Data entries
◆ ◆ ◆ ◆ ◆ ◆ ◆

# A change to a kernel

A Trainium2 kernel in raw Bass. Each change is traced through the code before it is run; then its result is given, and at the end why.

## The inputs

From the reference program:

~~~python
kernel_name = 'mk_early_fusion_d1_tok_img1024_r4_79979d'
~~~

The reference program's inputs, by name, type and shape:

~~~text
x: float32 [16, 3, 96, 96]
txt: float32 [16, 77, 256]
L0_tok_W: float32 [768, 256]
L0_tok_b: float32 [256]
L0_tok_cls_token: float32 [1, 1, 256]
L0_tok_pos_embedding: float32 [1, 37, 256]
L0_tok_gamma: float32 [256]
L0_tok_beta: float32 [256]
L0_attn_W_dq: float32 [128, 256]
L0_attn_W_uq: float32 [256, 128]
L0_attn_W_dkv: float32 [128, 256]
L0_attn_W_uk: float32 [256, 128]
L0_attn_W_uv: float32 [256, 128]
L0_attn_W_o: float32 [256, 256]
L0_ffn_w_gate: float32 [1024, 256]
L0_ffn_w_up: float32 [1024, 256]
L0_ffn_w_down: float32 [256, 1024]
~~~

◆ ◆ ◆ ◆ ◆ ◆ ◆

__WORK TASK__.
Every line from the one containing "L0_tok_W: float32 [768, 256]" through the last line above should be retyped exactly; no other lines are wanted.

__RESPONSE AREA__.
L0_tok_W: float32 [768, 256]
L0_tok_b: float32 [256]
L0_tok_cls_token: float32 [1, 1, 256]
L0_tok_pos_embedding: float32 [1, 37, 256]
L0_tok_gamma: float32 [256]
L0_tok_beta: float32 [256]
L0_attn_W_dq: float32 [128, 256]
L0_attn_W_uq: float32 [256, 128]
L0_attn_W_dkv: float32 [128, 256]
L0_attn_W_uk: float32 [256, 128]
L0_attn_W_uv: float32 [256, 128]
L0_attn_W_o: float32 [256, 256]
L0_ffn_w_gate: float32 [1024, 256]
L0_ffn_w_up: float32 [1024, 256]
L0_ffn_w_down: float32 [256, 1024]
~~~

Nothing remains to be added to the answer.